In Table 1 you can see that Servo Valve Pump 1 shows an upward trend in temperature that drops off in  September due to being replaced. Also, Table 1 shows that we are trending the case drain lines as well  as the water to oil heat exchanger.

ACCUMULATORS

Hydraulic system accumulators are used to supplement flow and are a valuable hydraulic system  component. IR inspections are a quick way to scan the accumulators for proper operation. We have  found that many times the accumulator’s nitrogen charge gage is broken or so discolored the gage is hard to read. We could simply feel of the accumulators by hand to see if they have a warm oil side and a  cooler gas side but we have found the quickest and safest method is a quick IR scan. The IR scan can  give a clear image of what is going on with the accumulator.
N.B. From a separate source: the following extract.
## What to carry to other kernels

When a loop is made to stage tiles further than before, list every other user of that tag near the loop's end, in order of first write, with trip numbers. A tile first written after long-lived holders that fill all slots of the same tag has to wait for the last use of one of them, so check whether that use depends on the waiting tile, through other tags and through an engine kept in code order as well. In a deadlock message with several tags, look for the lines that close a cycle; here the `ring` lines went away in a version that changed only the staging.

The bladder could be discharged or leaking  and this information can be used to justify funding for repairs or replacement. We have even seen cases  where accumulators were inadvertently valved out which the IR camera can detect as well. In this case  we would make a note of it in the report so that the system engineer could confirm whether it needed to  be opened or closed.

PROCESS AIR FLOW

Ensuring that your process air is being properly conditioned is a critical way to protect sensitive  equipment within the flow path as well as reduce required run time needed to meet specified conditions.  Reducing run time can be an excellent way to drastically reduce operation cost. 

Figure 4 shows a cooling section of a Process Air Duct that is not getting enough cooling water flow.  While cooling water flow is often monitored remotely, it is not practical to instrument every section or  passage of the cooling system therefore it is possible that remote indicators appear normal when in fact  large sections of ducting are not flowing enough. The doubled wall sections of duct are equipped with  cooling passages all throughout. Our systems engineers are able to compare the water flow data through  these passages in the control room recorded at the same time the images were taken to prove that while  the control rooms are seeing the proper water flow rate and temperatures, they are in fact not cooling  large sections of the ducting as efficiently. Replacing some of the supply and return lines has helped to  improve the cooling efficiency of the hot gases flowing through the duct as well as extend the life of the  ducting sections that were being heated excessively. More extensive maintenance is needed to improve the cooling efficiency further decreasing energy cost, allow original design specifications to be reached,  and lowering the temperatures the upstream compressors are subjected to. To address this issue some  options are being considered such as flushing out the passages with rust and crude, removing solvents, and replacing sections of the ducting. This section of ducting is much larger and more complicated than  the images represent so unfortunately replacing the duct is too costly at this time.

TANK LEVEL

In most cases fluid filled tanks will have a site glass or float type level indicator or possibly even a digital level gage that can be monitored from a control room or remote location. But many times the gage may  need to be verified for accuracy. Another advantage of an IR inspection is that the tank level can be  checked very quickly from a long distance with an IR camera.

SUMMARY

Expanding your infrared program with a mechanical emphasis can be a great way to increase system  performance, reduce down time, repair cost, and operating cost. Showing real savings to asset owners is  a good way to get their approval for additional periodic infrared inspections.

ACKNOWLEDGEMENTS

The author wishes to thank his management team and the complex leadership for allowing the  opportunity to present these findings.

ABOUT THE AUTHOR

Dan is a Level II thermographer and has lead the ATA Infrared program for 5 years.